I was with Cobalt (now CDK) in 1998 when they bought Prospector, and their system now is virtually identical (and it was really bad then!). I am waiting for a company, ANY company, to finally create a full-fledged and comprehensive CRM that also includes features that you find in AutoAlert, X-treme, or Deal Activator. I know e-Leads is trying, but it's still very rudimentary. I've always been confused as to why no one has ever done that. Right now you have to purchase and maintain two different systems, and along with the coinciding inherent costs, it's just not user friendly. I've always wondered why AutoAlert hasn't done that.

The first company to build a comprehensive suite (phone tracking, CRM, equity and service miner, online chat, etc.) will make a fortune AND hurt their competitors badly. I can almost guarantee that anyone who builds such a thing, as long as it's reliable and quality, will own the market and would instantly pull in the larger dealer groups. I'm fairly certain the reason Cox hasn't done it (integrating Arkona, VIN, Dealer.com, and Deal Activator) is that they can charge more ala carte, but it would be a good chance for someone to break the market
 
The first company to build a comprehensive suite (phone tracking, CRM, equity and service miner, online chat, etc.) will make a fortune AND hurt their competitors badly.

I respectively have to disagree here... are there actually CRM's who DO NOT have the basic features mentioned above today?

Building features is easy!

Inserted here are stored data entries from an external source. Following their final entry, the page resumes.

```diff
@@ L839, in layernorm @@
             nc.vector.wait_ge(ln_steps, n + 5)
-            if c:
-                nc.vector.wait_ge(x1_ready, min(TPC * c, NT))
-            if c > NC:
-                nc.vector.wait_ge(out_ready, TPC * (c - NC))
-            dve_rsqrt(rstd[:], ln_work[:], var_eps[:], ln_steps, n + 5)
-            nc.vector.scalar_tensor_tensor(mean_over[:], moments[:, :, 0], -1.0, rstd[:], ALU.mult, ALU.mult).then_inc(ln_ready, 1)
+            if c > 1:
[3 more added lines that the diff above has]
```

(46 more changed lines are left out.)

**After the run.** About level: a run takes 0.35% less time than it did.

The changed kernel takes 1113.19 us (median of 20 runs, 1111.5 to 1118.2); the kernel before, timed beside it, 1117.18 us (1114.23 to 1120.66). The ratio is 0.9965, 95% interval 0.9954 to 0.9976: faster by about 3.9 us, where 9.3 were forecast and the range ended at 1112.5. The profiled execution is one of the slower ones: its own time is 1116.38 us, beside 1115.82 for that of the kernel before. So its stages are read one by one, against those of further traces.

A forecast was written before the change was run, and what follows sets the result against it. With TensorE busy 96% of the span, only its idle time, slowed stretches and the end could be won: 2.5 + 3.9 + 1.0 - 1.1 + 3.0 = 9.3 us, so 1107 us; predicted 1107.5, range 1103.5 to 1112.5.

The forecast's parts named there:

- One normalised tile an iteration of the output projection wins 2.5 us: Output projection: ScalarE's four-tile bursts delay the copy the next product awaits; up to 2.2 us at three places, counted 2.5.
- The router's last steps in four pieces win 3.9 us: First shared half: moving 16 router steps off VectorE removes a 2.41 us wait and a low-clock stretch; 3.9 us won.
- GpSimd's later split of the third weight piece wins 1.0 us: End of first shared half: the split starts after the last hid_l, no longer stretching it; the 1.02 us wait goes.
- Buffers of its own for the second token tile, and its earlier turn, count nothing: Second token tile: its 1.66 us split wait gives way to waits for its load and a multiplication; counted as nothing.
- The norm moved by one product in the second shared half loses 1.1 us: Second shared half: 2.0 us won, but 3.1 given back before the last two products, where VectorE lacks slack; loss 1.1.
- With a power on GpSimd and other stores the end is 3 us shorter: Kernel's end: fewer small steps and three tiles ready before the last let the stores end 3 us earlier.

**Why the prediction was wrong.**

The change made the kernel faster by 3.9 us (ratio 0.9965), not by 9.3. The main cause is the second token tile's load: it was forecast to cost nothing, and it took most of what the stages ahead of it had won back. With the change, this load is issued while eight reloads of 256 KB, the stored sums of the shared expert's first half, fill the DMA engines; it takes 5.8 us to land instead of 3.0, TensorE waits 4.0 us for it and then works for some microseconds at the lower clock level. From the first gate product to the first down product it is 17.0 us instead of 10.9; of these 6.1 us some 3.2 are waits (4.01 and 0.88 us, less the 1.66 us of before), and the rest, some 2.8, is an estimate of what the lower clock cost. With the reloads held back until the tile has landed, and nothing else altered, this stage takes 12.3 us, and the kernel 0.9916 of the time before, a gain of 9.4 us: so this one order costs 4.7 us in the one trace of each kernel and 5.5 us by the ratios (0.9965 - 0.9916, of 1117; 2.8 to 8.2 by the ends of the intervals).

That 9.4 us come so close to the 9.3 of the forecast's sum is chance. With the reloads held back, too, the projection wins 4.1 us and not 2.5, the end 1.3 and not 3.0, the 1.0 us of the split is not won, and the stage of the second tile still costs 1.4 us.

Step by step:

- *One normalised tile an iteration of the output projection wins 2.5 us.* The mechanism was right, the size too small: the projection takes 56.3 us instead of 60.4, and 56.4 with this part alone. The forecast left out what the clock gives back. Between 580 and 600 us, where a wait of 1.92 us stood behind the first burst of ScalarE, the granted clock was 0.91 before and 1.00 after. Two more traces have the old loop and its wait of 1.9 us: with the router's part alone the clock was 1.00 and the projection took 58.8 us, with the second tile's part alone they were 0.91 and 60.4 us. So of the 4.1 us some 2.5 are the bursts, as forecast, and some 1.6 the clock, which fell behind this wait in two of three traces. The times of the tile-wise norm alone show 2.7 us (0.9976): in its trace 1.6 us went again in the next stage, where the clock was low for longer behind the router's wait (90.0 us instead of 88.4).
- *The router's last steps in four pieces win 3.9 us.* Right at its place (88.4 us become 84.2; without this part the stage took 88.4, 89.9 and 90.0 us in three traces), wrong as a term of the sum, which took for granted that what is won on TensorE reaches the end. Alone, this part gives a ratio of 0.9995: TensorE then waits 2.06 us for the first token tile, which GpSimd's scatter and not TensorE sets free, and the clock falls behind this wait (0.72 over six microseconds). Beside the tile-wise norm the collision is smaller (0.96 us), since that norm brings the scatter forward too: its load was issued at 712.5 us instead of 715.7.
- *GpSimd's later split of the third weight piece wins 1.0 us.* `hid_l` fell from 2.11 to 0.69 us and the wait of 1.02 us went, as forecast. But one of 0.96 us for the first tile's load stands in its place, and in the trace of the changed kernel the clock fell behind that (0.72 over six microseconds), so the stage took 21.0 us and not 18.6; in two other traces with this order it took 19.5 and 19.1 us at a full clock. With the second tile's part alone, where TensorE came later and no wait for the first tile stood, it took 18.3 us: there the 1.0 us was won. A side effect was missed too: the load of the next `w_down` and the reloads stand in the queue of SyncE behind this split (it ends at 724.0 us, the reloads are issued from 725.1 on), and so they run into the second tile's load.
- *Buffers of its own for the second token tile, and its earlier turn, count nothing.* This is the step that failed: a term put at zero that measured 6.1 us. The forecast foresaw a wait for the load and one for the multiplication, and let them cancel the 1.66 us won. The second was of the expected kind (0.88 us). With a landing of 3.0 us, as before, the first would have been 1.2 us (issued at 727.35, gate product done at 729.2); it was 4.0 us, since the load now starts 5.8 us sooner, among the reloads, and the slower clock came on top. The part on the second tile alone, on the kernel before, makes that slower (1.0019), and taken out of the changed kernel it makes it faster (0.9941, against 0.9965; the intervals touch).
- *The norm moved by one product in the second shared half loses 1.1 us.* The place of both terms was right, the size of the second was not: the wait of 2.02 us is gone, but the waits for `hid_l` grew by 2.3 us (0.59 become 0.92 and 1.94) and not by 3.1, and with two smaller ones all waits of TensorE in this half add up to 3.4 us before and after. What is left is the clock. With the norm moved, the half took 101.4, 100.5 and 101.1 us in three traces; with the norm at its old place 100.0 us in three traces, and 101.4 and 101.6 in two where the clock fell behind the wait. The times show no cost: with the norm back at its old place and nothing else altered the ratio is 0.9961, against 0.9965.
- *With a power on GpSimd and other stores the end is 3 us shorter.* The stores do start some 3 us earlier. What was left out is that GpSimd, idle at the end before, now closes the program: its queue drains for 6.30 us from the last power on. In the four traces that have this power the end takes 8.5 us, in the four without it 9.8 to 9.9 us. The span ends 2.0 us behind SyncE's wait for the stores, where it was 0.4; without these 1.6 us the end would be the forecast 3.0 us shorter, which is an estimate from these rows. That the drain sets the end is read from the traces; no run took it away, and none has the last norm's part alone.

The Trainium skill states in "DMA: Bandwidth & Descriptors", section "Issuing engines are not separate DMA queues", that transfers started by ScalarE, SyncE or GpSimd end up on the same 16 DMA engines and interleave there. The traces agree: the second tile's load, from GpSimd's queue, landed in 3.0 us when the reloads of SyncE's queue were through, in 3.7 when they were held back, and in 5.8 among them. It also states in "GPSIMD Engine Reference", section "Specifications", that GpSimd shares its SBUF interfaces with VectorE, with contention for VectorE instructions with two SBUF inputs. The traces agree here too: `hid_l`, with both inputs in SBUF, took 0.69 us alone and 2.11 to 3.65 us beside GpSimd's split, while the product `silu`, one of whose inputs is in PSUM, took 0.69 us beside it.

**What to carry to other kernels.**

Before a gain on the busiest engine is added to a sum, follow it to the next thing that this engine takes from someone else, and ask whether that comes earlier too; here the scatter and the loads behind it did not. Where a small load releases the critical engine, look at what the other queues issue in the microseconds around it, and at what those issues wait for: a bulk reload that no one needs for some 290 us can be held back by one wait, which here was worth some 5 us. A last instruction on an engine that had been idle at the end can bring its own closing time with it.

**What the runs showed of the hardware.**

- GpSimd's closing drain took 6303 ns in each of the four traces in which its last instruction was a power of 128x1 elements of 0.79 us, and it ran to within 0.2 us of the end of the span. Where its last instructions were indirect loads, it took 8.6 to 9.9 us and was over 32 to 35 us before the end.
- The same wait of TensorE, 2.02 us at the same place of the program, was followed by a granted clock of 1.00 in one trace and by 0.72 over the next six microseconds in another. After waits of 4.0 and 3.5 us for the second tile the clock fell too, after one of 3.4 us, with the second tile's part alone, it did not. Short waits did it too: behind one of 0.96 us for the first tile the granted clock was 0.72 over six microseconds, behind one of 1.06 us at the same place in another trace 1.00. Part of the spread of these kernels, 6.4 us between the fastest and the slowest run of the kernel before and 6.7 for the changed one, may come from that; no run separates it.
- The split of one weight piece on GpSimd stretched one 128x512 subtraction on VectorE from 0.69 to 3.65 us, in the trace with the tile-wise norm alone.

Building features that streamline existing, sometime intricate processes is a completely different story.

Features that do not seamlessly integrate with the accounting system are quickly tossed-aside. Features that add to an already cluttered desktop are quickly discarded.

I have a small bit of experience in this arena -- here's another truth: talk to 10 dealers about their 10 absolute MUST HAVE features, and you will certainly end-up with a list of 100 features. And these 100 different features will have to work for 100 different processes.... and you start to get the most basic inkling of why the marketplace is so differentiated -- absolutely no such thing as One Size Fits All.

Now... build something so that your customers are using the same set of tools as your staff... my ears perk-up a bit :)
 
I respectively have to disagree here...

John, sadly, dealers don't know what they want because they don't know what they should be doing or what's even possible beyond a few buzzwords. Even worse, most new technology discussions regress to asserting authority and social standing than anything beneficial.

Asking dealers for their must have features is one of the main problems. I have yet to meet an Owner or GM that has gone through any real CRM or DMS training. And onsite training doesn't count. There are too many distractions inside a dealership. I mean real, honest to goodness training for at least 5 days to an Admin level offsite. And when you combine the lack of knowledge and expertise with CRM and DMS systems with similar gaps in understanding of digital marketing, you end up with the state most dealerships are in now.

My last dealership purchased what everybody in management thought was state of the art technology. When I asked about reports, I was pointed to all the wonderful "Custom" reports. They were garbage. I was told that it took a week to two weeks to get a new report or anything changed on an existing report. Long story short, our "state of the art" DMS was using Crystal Reports driven by SQL. Admittedly I had to blow the dust off of some of my old skills, but at least I was able to get the data I needed and I was able to help our CFO clean up some messes. With the exception of the CFO, there was nobody in the dealership who really understood the data in either the CRM or the DMS, its quality, how it was gathered or how a report was generated and how that might affect the accuracy of the report.